Dataset content:
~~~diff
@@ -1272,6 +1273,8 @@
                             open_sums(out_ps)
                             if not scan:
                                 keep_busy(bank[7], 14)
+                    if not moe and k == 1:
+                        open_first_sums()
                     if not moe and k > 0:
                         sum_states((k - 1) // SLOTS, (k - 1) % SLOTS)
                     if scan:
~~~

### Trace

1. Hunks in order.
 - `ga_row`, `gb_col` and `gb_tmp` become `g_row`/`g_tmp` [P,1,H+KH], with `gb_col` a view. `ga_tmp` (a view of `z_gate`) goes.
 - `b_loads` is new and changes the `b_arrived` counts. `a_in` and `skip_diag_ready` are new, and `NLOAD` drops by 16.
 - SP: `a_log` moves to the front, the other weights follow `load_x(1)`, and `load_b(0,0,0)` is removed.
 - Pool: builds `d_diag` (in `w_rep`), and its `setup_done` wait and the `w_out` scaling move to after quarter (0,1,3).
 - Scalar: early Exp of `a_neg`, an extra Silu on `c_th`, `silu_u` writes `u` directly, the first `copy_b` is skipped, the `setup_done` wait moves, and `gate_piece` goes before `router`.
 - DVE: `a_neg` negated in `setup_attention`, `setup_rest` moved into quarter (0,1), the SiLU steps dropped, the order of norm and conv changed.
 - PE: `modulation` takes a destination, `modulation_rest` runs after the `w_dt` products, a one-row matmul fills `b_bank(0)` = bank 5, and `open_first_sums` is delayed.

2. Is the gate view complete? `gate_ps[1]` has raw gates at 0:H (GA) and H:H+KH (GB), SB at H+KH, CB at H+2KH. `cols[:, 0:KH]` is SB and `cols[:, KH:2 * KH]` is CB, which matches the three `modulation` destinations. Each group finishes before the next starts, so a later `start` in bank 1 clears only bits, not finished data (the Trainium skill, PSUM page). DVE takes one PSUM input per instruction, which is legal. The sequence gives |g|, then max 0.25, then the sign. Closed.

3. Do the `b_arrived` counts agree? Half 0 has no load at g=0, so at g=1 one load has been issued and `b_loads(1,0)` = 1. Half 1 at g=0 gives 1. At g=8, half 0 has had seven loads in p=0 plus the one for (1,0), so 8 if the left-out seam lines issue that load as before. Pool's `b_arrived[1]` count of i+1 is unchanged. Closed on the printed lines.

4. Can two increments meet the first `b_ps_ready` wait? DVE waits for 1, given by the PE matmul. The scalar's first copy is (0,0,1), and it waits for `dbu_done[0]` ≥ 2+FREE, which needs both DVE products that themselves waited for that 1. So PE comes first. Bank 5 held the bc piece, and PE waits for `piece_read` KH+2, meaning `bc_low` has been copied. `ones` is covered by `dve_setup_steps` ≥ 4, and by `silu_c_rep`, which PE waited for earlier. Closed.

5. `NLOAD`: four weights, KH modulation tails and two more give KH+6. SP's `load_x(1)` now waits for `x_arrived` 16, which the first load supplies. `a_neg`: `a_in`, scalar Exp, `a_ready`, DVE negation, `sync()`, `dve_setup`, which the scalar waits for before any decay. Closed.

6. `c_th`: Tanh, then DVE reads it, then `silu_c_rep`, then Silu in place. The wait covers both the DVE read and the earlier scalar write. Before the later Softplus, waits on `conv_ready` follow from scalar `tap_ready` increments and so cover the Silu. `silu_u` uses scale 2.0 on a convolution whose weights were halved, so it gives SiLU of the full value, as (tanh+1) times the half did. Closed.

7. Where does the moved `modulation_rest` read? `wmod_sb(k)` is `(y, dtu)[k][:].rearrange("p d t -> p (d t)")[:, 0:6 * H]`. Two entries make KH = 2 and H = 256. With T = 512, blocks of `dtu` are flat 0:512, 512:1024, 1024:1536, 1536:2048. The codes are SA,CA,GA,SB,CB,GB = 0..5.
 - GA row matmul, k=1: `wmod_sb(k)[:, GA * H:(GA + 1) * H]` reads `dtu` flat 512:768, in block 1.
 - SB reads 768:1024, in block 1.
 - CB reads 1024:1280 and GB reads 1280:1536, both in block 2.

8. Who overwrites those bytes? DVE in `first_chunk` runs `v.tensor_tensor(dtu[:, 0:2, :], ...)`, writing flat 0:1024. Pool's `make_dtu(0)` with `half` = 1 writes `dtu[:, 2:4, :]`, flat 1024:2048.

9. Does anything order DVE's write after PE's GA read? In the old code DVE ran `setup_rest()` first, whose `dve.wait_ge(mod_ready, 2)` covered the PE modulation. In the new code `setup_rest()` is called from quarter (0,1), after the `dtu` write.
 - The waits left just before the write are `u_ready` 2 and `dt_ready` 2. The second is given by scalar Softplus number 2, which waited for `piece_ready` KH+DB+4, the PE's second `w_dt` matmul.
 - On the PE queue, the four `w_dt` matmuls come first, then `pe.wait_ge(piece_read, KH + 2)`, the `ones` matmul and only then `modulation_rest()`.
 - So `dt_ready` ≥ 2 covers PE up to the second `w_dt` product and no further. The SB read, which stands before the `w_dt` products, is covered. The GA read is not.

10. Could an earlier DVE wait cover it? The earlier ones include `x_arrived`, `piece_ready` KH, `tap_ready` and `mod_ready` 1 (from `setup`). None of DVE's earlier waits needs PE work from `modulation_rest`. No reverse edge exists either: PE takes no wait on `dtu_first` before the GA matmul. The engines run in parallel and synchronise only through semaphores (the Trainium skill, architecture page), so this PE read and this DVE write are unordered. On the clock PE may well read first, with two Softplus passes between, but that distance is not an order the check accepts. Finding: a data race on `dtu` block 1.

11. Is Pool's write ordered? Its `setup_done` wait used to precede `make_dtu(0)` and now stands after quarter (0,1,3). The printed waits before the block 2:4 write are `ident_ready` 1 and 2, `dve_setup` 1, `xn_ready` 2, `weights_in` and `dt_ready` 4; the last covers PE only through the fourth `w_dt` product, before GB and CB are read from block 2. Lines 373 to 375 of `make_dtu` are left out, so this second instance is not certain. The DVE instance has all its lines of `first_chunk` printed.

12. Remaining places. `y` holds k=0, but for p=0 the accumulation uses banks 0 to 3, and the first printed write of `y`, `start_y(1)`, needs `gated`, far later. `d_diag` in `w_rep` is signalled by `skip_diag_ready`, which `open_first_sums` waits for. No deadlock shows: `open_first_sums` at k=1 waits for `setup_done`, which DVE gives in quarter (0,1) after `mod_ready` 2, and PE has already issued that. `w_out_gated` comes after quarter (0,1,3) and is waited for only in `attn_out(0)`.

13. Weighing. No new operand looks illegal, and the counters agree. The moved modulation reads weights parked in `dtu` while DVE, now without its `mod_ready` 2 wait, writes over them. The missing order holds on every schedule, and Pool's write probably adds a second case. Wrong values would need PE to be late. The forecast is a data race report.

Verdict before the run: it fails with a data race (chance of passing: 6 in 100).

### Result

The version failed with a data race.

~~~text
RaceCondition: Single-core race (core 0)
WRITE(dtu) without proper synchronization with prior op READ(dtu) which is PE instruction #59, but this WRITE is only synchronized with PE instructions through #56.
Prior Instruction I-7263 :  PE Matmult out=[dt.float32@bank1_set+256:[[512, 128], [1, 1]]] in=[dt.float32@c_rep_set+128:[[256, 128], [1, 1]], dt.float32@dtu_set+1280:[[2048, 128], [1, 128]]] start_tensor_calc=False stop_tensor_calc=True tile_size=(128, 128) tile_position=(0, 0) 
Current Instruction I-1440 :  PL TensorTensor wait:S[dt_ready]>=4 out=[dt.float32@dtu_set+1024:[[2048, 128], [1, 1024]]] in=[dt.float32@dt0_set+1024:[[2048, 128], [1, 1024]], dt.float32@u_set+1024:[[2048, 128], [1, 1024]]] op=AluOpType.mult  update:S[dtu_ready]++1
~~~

Activity: Produce only the lines from the line containing "7. Where does" through the line containing "- CB reads 1024:1280", inclusive of both, exactly as they stand in the entries above.

Task result:
7. Where does the moved `modulation_rest` read? `wmod_sb(k)` is `(y, dtu)[k][:].rearrange("p d t -> p (d t)")[:, 0:6 * H]`. Two entries make KH = 2 and H = 256. With T = 512, blocks of `dtu` are flat 0:512, 512:1024, 1024:1536, 1536:2048. The codes are SA,CA,GA,SB,CB,GB = 0..5.
 - GA row matmul, k=1: `wmod_sb(k)[:, GA * H:(GA + 1) * H]` reads `dtu` flat 512:768, in block 1.
 - SB reads 768:1024, in block 1.
 - CB reads 1024:1280 and GB reads 1280:1536, both in block 2.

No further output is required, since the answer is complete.